We are working to extend benefits to self-employed workers. We are getting Canadians back to work, not only through historic investments, through infrastructure and through the steps we have taken on the economic action plan, but, for those who are not able to do that, we have taken steps to bridge the gap, to be there for them when they need us and we have not done it on their backs. We have not balanced the books, as the Liberal Party did back in the nineties, on the backs of the unemployed, on RNs, on municipalities and on the lack of infrastructure. We are not doing that and we will not do that. We will take steps to stand behind those who need us at this difficult economic time, and that is exactly what we have done.

The member and her party should get behind us and support Bill C-50 that would help approximately 190,000 Canadians who are out of work and would have the benefit of approximately $1 billion over three years. That is something that is significant and substantive and she should support it.

6:25 p.m.

Liberal

Marlene Jennings Liberal Notre-Dame-de-Grâce—Lachine, QC

Mr. Speaker, I and my party will not support Bill C-50 because we believe that it does not treat Canadian workers equally and fairly, and it does not address the issue of regional fairness.

If we want to talk about a government's record, let us look at the record of the government that took office in 2006 with a $13 billion surplus and has frittered that surplus. One of the first actions the government did was to break a promise that it made during the 2006 election that it would not tax income trusts. It turned around and did that less than a week after it was elected to government.

Let us look at the government that claims it is reducing s taxes and yet, when one reads the budget very carefully, it has a $15 billion payroll tax that will start at the end of 2010, but it claims that it is lowering taxes. That is not lowering taxes.

Under the Liberals, the EI taxes went down every year. That is not happening under the Conservatives. They froze them and now they are going to raise them.

6:25 p.m.

Conservative

Ed Komarnicki Conservative Souris—Moose Mountain, SK

Mr. Speaker, the hon. member cannot have it both ways. She wants to lower premiums and at the same time spend more.

What we will not do is balance the budget on the backs of the unemployed, as the Liberals did. We will not take $50 billion from the EI program and we will not cut transfers to provinces and municipalities by $25 billion. Anyone can balance the budget doing that kind of thing. We will not do that.

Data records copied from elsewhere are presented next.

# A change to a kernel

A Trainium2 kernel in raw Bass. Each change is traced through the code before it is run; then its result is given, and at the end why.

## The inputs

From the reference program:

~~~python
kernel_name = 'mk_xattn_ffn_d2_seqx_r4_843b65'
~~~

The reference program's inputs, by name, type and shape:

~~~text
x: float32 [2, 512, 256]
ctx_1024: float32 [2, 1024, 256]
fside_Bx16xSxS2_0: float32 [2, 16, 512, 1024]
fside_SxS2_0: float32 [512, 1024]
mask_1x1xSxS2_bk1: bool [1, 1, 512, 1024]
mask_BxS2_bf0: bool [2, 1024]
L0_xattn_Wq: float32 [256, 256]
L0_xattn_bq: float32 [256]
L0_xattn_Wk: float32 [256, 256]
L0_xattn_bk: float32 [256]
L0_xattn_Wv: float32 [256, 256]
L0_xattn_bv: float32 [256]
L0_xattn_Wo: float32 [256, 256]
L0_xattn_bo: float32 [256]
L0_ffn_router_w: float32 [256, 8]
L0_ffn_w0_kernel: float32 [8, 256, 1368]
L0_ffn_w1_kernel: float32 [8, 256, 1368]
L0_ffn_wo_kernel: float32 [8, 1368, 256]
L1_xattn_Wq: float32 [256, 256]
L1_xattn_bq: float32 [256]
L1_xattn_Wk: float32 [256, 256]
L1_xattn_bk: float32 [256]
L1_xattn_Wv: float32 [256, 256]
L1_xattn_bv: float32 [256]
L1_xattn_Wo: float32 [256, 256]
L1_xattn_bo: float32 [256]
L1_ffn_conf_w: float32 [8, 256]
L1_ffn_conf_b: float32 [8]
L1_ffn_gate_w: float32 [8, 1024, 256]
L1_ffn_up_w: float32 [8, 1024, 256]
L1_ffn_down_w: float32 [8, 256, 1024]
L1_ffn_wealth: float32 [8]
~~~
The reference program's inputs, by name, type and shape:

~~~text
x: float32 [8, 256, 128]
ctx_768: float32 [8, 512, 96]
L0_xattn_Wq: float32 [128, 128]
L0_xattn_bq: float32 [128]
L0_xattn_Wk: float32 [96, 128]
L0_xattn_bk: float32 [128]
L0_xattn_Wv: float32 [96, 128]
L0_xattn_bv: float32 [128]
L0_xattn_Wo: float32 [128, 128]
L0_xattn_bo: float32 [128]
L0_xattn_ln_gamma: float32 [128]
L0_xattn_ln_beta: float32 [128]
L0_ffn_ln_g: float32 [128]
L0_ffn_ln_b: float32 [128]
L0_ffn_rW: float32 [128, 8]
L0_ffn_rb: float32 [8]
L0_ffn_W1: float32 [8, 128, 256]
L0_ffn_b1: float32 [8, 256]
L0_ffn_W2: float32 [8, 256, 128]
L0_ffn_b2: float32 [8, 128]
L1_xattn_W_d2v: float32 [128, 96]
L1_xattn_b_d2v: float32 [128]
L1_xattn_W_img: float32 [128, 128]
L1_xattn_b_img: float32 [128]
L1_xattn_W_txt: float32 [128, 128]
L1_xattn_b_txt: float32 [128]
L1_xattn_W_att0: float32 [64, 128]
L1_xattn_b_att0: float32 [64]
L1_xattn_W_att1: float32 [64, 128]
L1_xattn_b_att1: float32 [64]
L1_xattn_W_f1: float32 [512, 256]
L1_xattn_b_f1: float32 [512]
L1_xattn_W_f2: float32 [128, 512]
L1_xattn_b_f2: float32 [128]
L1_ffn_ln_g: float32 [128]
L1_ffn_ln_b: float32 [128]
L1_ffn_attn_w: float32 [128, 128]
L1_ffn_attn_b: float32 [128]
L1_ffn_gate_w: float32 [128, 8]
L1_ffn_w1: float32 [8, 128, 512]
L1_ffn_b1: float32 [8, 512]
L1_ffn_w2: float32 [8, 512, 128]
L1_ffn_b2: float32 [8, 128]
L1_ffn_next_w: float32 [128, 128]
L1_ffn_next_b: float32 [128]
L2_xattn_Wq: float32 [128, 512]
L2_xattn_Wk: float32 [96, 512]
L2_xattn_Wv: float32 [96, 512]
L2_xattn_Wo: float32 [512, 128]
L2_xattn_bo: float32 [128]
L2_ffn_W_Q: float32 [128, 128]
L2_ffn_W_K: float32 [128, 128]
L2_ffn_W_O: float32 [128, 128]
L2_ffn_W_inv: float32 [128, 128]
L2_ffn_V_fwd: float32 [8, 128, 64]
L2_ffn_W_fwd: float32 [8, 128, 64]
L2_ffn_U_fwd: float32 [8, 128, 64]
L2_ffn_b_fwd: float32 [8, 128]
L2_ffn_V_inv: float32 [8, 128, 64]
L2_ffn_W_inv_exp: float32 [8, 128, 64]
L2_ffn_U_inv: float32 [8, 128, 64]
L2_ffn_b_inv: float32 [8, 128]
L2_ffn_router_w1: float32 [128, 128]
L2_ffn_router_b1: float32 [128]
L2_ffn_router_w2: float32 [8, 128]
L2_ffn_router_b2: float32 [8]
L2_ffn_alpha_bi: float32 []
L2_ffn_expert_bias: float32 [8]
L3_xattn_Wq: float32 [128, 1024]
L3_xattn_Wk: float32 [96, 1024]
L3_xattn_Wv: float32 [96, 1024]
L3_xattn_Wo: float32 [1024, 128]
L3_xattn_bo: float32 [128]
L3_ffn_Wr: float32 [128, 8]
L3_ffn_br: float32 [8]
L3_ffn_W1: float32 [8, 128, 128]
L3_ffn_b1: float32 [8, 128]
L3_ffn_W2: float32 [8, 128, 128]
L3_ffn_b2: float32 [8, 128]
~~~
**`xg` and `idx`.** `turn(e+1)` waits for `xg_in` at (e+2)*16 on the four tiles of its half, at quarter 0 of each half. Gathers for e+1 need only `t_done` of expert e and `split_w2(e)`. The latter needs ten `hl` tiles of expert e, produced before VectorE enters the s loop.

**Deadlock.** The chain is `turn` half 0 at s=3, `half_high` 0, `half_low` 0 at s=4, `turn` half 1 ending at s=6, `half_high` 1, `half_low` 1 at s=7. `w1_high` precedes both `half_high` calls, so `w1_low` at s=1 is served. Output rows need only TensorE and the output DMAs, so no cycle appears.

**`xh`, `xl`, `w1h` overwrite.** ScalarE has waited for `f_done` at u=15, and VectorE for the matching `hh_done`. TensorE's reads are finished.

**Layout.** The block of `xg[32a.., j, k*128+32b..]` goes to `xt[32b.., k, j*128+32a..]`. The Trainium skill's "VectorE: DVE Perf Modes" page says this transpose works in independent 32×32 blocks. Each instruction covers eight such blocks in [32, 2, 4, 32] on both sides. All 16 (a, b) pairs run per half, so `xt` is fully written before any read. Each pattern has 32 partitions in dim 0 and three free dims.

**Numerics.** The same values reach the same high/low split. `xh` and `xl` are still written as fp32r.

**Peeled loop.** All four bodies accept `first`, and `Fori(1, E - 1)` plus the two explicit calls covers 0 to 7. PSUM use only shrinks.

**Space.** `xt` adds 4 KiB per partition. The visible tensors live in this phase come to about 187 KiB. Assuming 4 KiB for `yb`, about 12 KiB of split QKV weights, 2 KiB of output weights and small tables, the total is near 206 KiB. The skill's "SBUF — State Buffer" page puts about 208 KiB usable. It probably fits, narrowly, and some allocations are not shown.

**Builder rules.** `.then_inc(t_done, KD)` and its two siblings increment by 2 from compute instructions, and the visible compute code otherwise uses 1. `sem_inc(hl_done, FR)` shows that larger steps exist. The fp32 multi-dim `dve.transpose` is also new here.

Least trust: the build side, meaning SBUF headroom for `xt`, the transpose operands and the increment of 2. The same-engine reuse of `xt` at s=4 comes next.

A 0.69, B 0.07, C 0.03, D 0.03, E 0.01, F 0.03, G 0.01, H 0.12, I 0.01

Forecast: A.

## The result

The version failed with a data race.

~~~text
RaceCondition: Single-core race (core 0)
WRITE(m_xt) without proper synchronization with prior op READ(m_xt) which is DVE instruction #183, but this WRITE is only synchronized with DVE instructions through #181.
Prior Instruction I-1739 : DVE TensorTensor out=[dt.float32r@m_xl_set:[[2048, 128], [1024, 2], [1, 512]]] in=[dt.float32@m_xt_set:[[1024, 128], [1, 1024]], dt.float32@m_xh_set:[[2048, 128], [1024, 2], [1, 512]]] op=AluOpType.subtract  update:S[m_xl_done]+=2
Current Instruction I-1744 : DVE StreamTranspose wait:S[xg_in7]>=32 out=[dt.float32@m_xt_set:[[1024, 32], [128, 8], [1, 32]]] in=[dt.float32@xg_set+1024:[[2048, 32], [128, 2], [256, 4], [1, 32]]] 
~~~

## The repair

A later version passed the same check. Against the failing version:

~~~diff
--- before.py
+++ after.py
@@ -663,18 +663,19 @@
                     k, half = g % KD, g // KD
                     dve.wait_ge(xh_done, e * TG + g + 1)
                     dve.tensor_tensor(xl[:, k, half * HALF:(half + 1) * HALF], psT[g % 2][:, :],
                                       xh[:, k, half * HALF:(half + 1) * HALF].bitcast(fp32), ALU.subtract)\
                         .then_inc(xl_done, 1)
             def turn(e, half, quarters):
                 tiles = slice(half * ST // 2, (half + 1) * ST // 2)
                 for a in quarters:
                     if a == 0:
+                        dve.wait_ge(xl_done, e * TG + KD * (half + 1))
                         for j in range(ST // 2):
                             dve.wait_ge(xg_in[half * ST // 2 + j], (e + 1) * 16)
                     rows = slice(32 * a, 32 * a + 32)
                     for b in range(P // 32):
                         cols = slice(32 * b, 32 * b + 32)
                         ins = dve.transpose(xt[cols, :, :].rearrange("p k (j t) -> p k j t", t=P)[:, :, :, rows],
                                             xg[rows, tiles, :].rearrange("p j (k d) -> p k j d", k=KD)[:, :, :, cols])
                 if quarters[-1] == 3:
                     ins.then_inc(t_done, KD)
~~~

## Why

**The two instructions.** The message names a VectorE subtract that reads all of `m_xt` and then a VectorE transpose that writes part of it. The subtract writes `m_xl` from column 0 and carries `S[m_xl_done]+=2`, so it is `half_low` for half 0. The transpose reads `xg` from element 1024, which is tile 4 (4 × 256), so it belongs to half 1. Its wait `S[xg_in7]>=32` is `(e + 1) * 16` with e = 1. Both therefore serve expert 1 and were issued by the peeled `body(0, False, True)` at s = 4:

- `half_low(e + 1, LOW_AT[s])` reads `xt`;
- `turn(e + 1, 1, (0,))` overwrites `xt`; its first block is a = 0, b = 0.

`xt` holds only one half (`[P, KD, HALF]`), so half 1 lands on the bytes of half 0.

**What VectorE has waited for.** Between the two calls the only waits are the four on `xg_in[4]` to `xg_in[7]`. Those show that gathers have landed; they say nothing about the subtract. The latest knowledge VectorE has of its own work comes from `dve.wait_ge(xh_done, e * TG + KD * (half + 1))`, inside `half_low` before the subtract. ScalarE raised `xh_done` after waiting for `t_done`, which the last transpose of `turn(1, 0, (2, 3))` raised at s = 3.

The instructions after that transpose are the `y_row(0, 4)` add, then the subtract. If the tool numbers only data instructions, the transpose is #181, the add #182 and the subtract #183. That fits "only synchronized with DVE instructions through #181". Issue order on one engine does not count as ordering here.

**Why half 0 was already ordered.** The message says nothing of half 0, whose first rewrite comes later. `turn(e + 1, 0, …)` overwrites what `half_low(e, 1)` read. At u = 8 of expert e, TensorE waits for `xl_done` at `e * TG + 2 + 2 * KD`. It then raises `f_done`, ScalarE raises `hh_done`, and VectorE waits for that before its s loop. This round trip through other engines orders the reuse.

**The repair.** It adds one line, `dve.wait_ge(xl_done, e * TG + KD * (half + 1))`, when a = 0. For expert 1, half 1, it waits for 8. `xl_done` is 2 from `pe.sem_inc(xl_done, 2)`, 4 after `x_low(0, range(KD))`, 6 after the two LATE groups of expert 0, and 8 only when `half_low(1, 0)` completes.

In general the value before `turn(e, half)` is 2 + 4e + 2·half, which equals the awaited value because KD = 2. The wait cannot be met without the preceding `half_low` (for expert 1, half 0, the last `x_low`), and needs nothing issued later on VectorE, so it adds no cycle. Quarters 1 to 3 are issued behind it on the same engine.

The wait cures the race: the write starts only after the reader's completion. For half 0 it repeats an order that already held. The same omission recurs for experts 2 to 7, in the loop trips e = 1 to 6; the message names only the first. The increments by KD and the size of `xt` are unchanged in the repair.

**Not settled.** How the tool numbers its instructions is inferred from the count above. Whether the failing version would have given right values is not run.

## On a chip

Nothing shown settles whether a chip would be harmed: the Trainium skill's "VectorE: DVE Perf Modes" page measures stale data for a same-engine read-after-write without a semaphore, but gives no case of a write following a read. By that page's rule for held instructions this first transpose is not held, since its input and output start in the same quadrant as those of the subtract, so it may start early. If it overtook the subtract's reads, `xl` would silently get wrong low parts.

Liberals have two ideas, a 360-hour work year or a two-month work year, in which people would work for two months of the year and then collect EI. We will not support that.

Liberals also like to say no. They said no to Bill C-50. They said no to Canadians, they said no to long-tenured workers. What good is saying no to any Canadian, even one Canadian? What does that do for hard-working Canadians who have worked for many years in the automotive industry and find themselves out of work? It does nothing. No will not help them.

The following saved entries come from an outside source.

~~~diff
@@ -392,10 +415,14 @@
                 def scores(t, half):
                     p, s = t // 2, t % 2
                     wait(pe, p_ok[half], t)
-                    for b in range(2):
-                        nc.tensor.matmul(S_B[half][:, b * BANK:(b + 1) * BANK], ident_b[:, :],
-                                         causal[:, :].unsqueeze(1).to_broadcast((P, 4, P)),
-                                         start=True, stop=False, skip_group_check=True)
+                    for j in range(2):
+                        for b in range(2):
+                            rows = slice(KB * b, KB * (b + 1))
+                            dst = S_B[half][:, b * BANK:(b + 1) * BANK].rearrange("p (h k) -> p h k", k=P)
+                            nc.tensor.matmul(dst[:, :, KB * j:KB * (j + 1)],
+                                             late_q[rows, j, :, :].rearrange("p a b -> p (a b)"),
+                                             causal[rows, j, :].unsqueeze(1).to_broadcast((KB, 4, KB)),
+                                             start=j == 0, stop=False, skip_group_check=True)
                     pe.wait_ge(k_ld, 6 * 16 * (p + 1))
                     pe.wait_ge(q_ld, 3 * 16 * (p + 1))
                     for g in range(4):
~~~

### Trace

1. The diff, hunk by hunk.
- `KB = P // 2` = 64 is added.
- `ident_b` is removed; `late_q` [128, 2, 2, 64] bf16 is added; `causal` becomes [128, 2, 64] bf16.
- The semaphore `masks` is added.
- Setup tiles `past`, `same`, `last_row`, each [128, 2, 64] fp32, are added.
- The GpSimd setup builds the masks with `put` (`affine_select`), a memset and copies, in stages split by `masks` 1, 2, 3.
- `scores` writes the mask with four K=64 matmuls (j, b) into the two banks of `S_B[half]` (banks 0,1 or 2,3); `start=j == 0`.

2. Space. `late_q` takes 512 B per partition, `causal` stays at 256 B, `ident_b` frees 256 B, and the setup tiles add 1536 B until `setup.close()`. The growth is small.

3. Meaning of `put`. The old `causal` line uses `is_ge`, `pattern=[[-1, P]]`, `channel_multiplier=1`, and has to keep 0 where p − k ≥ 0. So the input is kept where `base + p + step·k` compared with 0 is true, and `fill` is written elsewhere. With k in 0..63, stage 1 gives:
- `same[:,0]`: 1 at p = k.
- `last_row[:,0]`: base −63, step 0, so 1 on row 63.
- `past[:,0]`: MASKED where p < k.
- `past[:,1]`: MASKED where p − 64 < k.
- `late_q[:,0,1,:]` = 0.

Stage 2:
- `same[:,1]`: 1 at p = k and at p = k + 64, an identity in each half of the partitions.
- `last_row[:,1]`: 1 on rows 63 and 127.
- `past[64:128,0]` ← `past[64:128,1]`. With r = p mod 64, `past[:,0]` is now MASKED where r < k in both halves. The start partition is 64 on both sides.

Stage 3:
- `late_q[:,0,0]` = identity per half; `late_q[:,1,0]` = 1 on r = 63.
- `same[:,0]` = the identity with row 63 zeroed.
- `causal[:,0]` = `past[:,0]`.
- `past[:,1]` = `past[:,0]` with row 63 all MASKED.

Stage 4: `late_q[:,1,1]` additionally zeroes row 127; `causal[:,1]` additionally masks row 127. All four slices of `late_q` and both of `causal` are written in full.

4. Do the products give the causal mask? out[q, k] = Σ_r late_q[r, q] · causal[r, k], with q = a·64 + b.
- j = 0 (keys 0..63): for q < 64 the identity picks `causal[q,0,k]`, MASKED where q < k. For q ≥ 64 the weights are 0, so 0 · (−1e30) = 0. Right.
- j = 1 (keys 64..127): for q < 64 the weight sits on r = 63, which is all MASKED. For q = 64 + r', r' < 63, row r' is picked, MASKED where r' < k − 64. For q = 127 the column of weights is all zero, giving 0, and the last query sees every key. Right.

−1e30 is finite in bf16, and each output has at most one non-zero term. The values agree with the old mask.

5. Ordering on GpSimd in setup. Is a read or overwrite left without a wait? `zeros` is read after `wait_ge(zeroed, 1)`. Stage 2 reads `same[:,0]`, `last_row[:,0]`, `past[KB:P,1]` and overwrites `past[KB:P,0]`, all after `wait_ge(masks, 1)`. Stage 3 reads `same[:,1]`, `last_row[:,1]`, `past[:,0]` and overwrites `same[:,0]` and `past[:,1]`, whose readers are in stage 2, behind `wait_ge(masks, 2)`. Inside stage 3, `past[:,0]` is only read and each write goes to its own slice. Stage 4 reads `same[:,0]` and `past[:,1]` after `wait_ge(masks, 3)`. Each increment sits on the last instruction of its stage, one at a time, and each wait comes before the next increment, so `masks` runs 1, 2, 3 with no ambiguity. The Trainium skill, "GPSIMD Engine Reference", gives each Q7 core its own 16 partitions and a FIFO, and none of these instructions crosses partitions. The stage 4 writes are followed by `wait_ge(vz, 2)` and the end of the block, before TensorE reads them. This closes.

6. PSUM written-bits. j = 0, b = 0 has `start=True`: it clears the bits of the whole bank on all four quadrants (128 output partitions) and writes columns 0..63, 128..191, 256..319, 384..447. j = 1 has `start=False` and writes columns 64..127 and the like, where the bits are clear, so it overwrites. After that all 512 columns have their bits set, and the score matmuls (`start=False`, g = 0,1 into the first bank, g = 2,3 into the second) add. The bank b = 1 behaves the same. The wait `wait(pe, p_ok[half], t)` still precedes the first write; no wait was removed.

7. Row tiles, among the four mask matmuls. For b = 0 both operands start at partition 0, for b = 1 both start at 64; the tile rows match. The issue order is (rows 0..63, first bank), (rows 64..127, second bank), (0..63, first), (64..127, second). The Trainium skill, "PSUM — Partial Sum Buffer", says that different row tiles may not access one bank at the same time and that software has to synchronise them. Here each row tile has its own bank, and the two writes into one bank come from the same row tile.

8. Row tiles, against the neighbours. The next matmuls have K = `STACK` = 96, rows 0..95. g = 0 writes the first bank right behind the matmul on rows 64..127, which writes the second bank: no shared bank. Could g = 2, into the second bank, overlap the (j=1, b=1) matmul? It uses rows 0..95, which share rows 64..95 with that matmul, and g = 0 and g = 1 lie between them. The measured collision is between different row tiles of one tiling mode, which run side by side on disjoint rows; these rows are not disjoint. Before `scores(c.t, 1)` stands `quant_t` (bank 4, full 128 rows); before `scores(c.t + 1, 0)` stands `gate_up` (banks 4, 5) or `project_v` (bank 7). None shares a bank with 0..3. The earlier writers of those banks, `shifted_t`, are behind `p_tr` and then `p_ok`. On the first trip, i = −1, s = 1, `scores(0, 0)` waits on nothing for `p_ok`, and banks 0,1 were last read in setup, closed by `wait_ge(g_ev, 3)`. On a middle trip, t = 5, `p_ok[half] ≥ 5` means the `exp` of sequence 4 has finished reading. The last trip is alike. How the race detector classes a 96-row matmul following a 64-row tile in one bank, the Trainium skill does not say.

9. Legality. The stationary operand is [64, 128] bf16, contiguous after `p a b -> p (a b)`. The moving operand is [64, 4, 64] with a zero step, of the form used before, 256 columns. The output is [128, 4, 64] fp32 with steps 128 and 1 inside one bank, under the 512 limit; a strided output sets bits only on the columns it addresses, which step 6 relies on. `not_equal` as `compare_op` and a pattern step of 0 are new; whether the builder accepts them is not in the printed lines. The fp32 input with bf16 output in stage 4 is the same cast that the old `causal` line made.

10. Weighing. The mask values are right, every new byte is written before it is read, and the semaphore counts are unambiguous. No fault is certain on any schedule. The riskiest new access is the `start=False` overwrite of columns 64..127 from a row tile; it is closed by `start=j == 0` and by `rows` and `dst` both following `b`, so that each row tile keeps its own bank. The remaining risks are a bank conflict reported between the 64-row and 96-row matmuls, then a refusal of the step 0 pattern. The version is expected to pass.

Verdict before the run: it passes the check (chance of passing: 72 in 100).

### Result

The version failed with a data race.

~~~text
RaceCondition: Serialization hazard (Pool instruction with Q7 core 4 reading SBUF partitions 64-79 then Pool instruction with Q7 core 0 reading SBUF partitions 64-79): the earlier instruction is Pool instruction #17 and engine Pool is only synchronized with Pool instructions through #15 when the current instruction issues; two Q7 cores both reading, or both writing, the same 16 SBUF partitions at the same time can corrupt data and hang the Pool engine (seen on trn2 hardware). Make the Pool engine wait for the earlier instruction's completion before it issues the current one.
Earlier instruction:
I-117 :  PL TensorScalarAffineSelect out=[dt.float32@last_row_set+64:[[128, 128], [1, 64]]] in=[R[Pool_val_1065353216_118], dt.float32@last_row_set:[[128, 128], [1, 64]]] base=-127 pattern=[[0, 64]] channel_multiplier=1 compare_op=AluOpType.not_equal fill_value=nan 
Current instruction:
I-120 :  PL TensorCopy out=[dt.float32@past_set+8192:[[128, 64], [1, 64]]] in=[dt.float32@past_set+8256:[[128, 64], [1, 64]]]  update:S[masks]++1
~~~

What will it do for forestry workers? It will do nothing. It will not help one forestry worker if Liberals vote no on Bill C-50 or any of its clauses. What will it do for manufacturing workers? It will do absolutely nothing. The stand the Liberals are taking will do nothing and that is wrong.

6:25 p.m.

Liberal

Irwin Cotler Liberal Mount Royal, QC

Mr. Speaker, the Federal Court in its decision on the Abdelrazik case that the government had breached the Charter of Rights and Freedoms in its treatment of Mr. Abdelrazik and that the Canadian government should take immediate action so that Mr. Abdelrazik would be returned to Canada was clear in its findings of fact and conclusions of law. In addition, however, its factual findings and legal conclusions actually bring shame to the government. I will give some examples.

The government promised Mr. Abdelrazik a passport and then it renegued. Our security agencies cleared him of terrorist ties and then our government called him a security threat. Our government heard a UN official say Canada can bring Mr. Abdelrazik home but then it argued in court that it could not because the United Nations stood in the way.

The government instructed Mr. Abdelrazik that he needed to get his name off the UN watch list though it knew that this was effectively impossible. The government continued to argue in Parliament that it could not comment on the case for weeks and months in debates before the House because the matter was before the courts, and yet the matter was before the courts because the government itself had breached the rights of a Canadian citizen.

It is not surprising that the court called it disingenuous for the government to argue that Mr. Abdelrazik should apply to the United Nations committee for de-listing. It also held, on the basis of the evidence before it, that “CSIS was complicit” in the detention of a Canadian by a foreign government.

Had it been necessary, the decision stated, the court would have no hesitation finding that the government had acted in bad faith. It also stated, “There is no reason to challenge the applicant's assertion in his affidavit that he was tortured while in detention”.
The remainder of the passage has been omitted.